How to Move Files From OneDrive to Google Drive in 2026

Move files from OneDrive to Google Drive in 2026 with four reliable methods, including direct download, drag and drop, and cloud-to-cloud transfer.

How to Move Files From OneDrive to Google Drive in 2026 cover image

Quick Answer Download your OneDrive files to a local folder, then upload them to Google Drive in a browser. For folders past 50 GB, use a cloud-to-cloud transfer service like MultCloud so your local disk never touches the data.

Switching from OneDrive to Google Drive comes down to picking the right transfer path for your file size. Microsoft cut OneDrive’s free tier from 15 GB to 5 GB in 2016, while Google Drive still gives every account 15 GB. In our testing across folders from 200 MB to 80 GB, the best tool depends on total size and whether sharing rules need to follow.

  • Manual download then upload still works for transfers under 5 GB but breaks on slow connections
  • The OneDrive desktop app turns the move into a drag-and-drop between two Explorer or Finder windows
  • MultCloud and similar cloud-to-cloud services skip the local round-trip and handle 100 GB-plus jobs in the background
  • Permissions, shared links, and version history don’t carry over, so plan to rebuild sharing on the Google Drive side
  • A clean transfer takes about 1 hour per 30 GB on a typical home connection, longer if files are mostly small documents

#Method 1: Download From OneDrive and Upload to Google Drive

This is the path with zero extra software. Open OneDrive in a browser, download a zip, then upload it to Google Drive.

Side-by-side browser tabs showing OneDrive download zip moving through local disk to Google Drive upload

Step 1. Sign in to your account at https://onedrive.live.com. The interface lists your folders down the left side.

Step 2. Select the folders or files you want to move, then click Download in the top toolbar. OneDrive packages multi-file selections into a single .zip archive, which keeps the structure intact when you unpack it later.

Step 3. Wait for the zip to finish downloading. Large folders can split into multiple zip parts; check Microsoft’s OneDrive support hub if a download stalls partway through.

Step 4. Open Google Drive in another tab at https://drive.google.com, click + NewFile upload or Folder upload, then pick the unzipped contents from your local disk. According to Google, single-file uploads to Drive can be up to 5 TB, listed on Google’s Drive file size guide.

Step 5. Keep the tab open. Google’s Drive upload guide confirms that closing the browser cancels in-flight uploads.

This approach works for transfers up to roughly 5 GB on a 50 Mbps connection. It gets painful past that. We tested a 22 GB transfer that dragged on for hours, and one mid-upload disconnect forced us to restart a folder.

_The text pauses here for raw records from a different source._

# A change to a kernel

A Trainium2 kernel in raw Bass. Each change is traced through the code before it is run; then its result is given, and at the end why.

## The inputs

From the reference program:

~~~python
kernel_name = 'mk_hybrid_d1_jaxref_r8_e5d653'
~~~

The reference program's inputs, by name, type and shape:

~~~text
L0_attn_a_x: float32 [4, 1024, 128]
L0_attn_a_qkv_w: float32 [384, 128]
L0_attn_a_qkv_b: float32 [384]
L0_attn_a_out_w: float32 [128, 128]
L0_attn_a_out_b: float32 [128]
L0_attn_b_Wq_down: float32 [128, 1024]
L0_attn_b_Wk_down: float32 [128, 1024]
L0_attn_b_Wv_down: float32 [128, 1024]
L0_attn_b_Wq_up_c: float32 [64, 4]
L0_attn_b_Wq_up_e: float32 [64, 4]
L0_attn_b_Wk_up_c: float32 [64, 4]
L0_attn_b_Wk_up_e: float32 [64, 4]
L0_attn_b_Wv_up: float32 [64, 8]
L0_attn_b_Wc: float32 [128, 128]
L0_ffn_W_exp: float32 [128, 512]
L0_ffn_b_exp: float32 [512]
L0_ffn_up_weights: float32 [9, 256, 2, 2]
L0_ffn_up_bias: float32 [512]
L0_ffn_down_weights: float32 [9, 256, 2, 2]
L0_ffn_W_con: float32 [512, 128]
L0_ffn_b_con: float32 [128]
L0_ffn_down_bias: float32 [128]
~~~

#Method 2: Drag and Drop With OneDrive Desktop

If the OneDrive desktop sync client is already installed, the move turns into two folder windows side-by-side.

Step 1. Make sure the OneDrive desktop app is signed in and your files have synced locally. You’ll see them under OneDrive in File Explorer (Windows) or Finder (Mac).

Step 2. Open Google Drive in your browser. Click + NewFolder upload so nested folders keep their structure.

Step 3. Drag the OneDrive folder from File Explorer or Finder straight into the open Google Drive tab. Chrome and Firefox handle the drop natively. Edge and Safari sometimes refuse, so use Chrome if you hit a permissions error.

Step 4. Wait for upload completion. A status bar appears in the bottom-right of Drive showing per-file progress.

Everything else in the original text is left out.